Passando uma ponte que cruza o rio, chega-se à adega A Ramadinha, em Pedorico. A esplanada enche-se de velhos que conversam e bebem uma cerveja gelada. Debaixo de uma sombra, Daniel Duarte faz companhia ao amigo, emigrante na Suíça, que vai petiscando ao sabor do vinho.
Daniel tem apenas 23 anos e passa os dias em casa, no computador a ver carros, por exemplo, ou no café. Gostava de ser camionista, mas não tem carta de pesados e ainda não pensou em tirá-la. Está desempregado, mas não tem vontade de procurar trabalho em Portugal. "Lá fora é outra vida, outra liberdade", justifica. O amigo vai acenando afirmativamente com a cabeça. Daniel esteve em Espanha a trabalhar nas obras e a experiência só o leva a querer repetir. Por agora, os 460 euros do Fundo de Desemprego vão estagnando as águas da procura de melhor vida. Vive em casa dos pais e apesar de ter que se privar de sair tanto quanto gostaria com os amigos, vai aguentando. "O mesmo empreiteiro para quem trabalhei já me telefonou para me chamar, mas não me interessava o ordenado que me oferecia. É bem menos do que o que ganhava antes".

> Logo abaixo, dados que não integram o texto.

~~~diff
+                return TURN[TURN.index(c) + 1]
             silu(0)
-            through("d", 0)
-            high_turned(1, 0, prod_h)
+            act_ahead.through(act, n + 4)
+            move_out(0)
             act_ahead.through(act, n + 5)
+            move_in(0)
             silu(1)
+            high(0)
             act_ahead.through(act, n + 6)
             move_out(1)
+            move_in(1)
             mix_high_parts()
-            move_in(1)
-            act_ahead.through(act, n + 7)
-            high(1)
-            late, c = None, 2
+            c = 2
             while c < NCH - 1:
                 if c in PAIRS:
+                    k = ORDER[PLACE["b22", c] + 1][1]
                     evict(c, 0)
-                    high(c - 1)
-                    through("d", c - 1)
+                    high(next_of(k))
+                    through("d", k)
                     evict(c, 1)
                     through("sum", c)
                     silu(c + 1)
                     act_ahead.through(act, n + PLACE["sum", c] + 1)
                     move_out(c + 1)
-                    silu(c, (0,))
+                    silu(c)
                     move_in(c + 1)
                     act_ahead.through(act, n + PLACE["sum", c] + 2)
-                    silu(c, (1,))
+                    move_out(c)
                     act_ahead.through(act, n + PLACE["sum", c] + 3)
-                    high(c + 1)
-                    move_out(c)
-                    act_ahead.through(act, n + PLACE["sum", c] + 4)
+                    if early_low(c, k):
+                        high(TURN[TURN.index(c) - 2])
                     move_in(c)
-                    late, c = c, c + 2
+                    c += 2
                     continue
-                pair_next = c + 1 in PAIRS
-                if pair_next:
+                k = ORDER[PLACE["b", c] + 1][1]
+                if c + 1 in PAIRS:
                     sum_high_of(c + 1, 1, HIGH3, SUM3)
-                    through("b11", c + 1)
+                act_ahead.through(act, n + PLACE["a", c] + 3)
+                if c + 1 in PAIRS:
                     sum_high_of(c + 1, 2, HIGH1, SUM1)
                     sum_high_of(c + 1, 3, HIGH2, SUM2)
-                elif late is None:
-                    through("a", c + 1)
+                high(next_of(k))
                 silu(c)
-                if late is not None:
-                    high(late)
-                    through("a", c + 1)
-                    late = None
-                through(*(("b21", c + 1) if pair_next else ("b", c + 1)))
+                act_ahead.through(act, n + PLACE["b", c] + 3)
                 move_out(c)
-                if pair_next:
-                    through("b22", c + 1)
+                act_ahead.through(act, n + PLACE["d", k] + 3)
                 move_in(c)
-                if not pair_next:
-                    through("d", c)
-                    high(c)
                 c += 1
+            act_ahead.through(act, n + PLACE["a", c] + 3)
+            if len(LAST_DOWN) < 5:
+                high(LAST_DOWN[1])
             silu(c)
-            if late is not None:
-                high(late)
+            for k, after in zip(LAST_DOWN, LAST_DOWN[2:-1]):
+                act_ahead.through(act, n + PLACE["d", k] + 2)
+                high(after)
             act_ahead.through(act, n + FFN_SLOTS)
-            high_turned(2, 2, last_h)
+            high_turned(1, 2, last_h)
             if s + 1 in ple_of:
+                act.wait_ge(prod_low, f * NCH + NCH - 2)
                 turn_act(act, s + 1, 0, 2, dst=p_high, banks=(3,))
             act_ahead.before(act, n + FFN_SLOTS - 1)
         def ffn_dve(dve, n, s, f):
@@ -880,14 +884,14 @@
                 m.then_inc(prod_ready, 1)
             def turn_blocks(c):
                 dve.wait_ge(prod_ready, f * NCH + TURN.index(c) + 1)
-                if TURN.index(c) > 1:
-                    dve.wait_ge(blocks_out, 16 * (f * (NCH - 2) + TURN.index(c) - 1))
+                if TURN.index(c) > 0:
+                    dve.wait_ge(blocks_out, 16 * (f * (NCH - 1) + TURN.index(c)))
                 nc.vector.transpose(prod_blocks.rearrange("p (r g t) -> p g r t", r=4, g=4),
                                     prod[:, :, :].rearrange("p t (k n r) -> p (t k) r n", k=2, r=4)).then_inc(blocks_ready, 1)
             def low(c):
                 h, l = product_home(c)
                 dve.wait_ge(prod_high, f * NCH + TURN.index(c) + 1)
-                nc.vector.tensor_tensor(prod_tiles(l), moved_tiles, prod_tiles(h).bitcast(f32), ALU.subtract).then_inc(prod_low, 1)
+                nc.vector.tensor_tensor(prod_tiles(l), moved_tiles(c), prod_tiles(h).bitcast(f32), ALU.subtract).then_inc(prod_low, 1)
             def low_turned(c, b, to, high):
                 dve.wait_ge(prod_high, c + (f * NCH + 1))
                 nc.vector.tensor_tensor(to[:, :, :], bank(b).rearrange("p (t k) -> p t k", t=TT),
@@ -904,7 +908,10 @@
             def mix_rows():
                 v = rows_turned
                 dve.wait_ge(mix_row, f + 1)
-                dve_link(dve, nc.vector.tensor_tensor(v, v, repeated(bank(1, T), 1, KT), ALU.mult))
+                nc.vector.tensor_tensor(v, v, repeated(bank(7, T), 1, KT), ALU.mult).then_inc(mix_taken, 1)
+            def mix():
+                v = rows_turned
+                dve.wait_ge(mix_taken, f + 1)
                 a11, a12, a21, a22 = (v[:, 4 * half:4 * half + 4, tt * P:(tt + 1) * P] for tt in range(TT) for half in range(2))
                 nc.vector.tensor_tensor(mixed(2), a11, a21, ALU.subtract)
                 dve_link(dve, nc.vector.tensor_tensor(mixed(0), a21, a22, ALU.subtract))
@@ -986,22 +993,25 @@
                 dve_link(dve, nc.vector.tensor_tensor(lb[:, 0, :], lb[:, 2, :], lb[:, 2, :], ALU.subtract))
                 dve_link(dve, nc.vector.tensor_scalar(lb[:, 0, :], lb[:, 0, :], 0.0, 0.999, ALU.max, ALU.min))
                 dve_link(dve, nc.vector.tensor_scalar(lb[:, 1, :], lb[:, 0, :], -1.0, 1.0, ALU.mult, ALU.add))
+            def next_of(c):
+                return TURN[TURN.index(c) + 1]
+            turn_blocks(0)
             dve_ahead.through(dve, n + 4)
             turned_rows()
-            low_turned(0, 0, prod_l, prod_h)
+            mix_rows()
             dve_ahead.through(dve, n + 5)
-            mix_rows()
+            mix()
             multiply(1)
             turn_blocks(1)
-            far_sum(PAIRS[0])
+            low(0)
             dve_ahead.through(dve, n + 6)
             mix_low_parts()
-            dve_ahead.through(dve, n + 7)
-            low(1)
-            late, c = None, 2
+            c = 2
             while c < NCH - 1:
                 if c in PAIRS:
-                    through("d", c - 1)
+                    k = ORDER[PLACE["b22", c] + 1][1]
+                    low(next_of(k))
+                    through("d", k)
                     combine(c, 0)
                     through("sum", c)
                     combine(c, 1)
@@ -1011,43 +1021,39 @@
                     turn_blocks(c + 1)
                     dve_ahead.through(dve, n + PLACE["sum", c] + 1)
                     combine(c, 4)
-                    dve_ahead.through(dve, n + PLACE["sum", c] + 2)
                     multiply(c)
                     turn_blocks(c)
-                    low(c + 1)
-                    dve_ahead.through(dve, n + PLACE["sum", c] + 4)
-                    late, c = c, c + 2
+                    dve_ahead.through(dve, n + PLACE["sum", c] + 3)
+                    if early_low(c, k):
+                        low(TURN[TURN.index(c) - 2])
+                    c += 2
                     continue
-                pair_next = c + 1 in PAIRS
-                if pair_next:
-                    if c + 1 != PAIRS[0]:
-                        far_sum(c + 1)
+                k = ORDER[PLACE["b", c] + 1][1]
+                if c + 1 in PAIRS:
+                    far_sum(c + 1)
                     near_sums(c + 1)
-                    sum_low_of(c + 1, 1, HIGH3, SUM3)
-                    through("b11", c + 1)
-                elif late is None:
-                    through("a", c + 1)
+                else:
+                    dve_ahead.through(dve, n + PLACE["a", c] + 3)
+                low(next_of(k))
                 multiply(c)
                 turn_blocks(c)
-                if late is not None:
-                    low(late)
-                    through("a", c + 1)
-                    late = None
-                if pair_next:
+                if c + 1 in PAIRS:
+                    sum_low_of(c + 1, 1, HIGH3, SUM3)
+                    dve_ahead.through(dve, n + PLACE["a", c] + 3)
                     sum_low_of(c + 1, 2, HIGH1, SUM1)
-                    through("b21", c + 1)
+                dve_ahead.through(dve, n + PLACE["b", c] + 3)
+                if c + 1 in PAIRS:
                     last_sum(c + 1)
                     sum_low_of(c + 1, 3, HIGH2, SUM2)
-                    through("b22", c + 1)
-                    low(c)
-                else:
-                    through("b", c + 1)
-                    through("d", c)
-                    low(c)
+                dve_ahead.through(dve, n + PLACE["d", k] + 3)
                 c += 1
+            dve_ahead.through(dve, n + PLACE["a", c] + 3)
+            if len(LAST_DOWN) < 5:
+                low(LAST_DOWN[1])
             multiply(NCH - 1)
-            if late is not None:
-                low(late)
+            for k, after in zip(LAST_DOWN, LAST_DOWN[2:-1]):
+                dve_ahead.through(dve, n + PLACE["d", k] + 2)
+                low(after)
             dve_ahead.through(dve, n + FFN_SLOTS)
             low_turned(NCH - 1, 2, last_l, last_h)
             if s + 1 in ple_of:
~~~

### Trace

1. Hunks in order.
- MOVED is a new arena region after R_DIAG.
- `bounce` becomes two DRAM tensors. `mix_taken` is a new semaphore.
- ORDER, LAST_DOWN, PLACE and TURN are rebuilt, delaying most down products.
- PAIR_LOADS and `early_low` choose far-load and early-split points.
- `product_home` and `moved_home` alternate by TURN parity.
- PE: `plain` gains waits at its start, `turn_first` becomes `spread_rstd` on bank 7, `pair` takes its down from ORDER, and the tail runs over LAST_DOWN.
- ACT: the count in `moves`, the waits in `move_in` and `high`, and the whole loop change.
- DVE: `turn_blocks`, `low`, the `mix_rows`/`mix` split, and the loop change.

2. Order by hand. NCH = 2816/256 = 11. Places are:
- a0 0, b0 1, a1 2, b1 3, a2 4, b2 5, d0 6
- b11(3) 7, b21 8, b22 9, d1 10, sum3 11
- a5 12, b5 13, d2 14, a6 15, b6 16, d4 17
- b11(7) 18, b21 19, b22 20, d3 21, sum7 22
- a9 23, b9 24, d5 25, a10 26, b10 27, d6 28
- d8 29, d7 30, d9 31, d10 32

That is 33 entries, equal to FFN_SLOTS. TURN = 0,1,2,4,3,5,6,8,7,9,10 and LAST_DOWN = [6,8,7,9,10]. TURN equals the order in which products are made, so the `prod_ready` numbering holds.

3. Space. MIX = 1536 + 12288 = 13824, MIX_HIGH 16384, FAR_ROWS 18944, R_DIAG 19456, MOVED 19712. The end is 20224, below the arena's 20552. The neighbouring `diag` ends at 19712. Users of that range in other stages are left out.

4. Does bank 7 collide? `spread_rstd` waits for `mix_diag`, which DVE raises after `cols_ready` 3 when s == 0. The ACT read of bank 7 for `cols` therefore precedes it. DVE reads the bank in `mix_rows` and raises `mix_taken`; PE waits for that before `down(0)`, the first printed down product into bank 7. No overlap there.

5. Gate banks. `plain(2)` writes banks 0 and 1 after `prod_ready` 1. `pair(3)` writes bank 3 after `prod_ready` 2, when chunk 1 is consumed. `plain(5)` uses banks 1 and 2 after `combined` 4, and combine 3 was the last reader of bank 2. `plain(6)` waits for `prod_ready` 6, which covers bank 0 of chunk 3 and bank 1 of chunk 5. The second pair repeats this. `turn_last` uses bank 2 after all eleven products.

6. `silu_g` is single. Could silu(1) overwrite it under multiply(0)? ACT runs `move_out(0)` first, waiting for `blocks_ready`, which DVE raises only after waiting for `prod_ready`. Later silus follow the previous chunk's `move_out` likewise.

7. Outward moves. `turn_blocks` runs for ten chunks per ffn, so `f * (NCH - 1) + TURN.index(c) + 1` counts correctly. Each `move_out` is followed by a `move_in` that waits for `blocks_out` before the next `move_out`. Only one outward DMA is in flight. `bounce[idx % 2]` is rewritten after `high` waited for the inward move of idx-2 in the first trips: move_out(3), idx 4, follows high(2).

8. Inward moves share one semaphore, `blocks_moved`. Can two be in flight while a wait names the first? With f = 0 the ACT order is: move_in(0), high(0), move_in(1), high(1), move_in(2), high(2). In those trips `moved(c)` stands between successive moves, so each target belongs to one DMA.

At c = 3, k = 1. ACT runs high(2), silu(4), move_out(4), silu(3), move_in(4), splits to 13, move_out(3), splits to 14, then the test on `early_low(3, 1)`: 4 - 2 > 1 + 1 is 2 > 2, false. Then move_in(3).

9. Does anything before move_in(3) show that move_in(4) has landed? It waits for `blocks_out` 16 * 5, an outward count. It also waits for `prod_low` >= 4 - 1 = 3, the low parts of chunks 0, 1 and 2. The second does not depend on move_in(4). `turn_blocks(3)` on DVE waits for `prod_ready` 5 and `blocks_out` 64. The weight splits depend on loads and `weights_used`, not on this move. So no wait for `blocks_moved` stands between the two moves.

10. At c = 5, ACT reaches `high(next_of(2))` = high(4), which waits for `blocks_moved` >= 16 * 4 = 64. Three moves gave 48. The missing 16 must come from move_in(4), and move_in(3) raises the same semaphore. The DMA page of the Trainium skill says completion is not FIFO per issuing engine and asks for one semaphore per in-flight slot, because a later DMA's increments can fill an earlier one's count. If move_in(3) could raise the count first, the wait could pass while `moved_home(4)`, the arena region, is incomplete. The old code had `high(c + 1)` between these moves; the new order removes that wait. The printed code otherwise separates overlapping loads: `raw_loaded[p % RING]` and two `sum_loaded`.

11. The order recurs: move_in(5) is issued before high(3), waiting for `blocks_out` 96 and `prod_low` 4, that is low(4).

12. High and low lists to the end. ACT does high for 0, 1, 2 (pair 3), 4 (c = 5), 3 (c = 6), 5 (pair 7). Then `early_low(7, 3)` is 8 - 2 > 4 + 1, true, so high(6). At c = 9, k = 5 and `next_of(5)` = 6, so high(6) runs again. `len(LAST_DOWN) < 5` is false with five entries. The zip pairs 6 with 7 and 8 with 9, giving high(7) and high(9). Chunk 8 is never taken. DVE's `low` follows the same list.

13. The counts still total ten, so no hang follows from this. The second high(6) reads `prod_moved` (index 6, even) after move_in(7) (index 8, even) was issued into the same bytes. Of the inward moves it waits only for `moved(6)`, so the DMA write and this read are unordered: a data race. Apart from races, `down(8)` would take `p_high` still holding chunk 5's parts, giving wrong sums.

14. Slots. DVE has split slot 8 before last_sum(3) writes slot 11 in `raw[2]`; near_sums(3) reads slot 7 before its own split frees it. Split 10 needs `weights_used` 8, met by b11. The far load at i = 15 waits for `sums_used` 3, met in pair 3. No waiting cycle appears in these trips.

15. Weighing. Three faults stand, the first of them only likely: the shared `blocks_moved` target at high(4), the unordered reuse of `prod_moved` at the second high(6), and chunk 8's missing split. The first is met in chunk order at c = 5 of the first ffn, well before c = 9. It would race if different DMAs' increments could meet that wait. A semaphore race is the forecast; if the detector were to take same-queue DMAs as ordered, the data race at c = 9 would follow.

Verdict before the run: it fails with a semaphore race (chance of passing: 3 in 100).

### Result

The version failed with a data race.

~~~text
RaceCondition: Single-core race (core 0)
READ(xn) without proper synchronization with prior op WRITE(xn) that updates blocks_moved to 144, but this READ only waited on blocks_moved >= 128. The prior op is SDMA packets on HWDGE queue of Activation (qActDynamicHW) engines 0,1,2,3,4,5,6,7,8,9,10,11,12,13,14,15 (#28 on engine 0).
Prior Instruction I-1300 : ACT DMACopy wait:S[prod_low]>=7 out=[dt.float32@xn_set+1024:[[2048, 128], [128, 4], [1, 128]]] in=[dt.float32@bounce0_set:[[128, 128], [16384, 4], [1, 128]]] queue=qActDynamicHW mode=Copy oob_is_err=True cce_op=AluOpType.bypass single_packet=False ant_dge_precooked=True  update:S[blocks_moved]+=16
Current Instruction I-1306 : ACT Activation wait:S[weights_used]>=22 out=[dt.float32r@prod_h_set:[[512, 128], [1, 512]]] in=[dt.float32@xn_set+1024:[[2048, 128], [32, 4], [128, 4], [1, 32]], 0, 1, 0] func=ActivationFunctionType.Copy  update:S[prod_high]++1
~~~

O Interior Norte do País ressente-se com a crise. As indústrias são quase inexistentes nestes três concelhos mais afectados pelo desemprego. E a agricultura é apenas uma solução nos socalcos do Douro. De resto, toda a gente tem um pedaço de terra para manter as reservas alimentares em casa. As mulheres são as mais afectadas pela falta de emprego. Vão apenas debruando esta realidade com trabalho sazonal no estrangeiro. Os homens, ocupados na construção civil, abandonam o País. Às 15 horas os cafés e as mercearias têm gente, desempregada, que já esgotou este País e os outros.  
RADIOGRAFIA DO DESEMPREGO COM TAXA ACIMA DOS 20% CENTRA-SE SÓ NO NORTE
Há quatro concelhos com desemprego acima dos 20%, sendo 10,6% a média nacional, segundo o Instituto Português de Estatística. Mesão Frio bateu o recorde com 25,8%; segue-se Baião, com 23,7%; no litoral, Espinho com 22,8%; e, voltando ao Interior Norte, Castelo de Paiva com 20,7%. A taxa de desemprego nunca esteve tão alta. Há 35 concelhos acima dos 15% e 22,7% dos desempregados são jovens.
O presidente da Câmara de Mesão Frio, Alberto Monteiro Pereira, afirma que "a grande causa deste disparo na taxa de desemprego neste concelho advém do facto de, nos últimos três anos, ter-se promovido cursos de Educação e Formação de Adultos, sendo uma das condições para o acesso a inscrição no Centro de Emprego". Perspectiva que a vereadora Ivone Abreu, da Câmara de Baião, corrobora. Tal como o autarca de Castelo de Paiva, Gonçalo Rocha, que lamenta ainda o fecho da indústria de calçado e os fracos acessos à sua região.
A TRADIÇÃO DE PÔR NA CONTA
Vítor Manuel Monteiro, do Café Conforto, em Mesão Frio, é peremptório em afirmar que o negócio já perdeu 50% com a crise de desemprego que assola o País. Esta é a opinião generalizada um pouco por todos os cafés das regiões mais afectadas por este flagelo. Pior são os calotes nas mercearias.
A maioria dos merceeiros afirma que as pessoas, apesar da crise, não se privam de comprar muitos produtos supérfluos porque ainda têm o facilitismo de mandarem pôr na conta. E quando pagam? Muitos não fazem qualquer previsão. É crise a agravar a crise. 
Comentário:
Importante artigo de Bruno Mateus. Este é o retrato real do Portugal socrático que nos desgoverna há  cerca de 4 anos - até quando? Povo, porque tardas tanto em atirar esta escumalha para o caixote do lixo?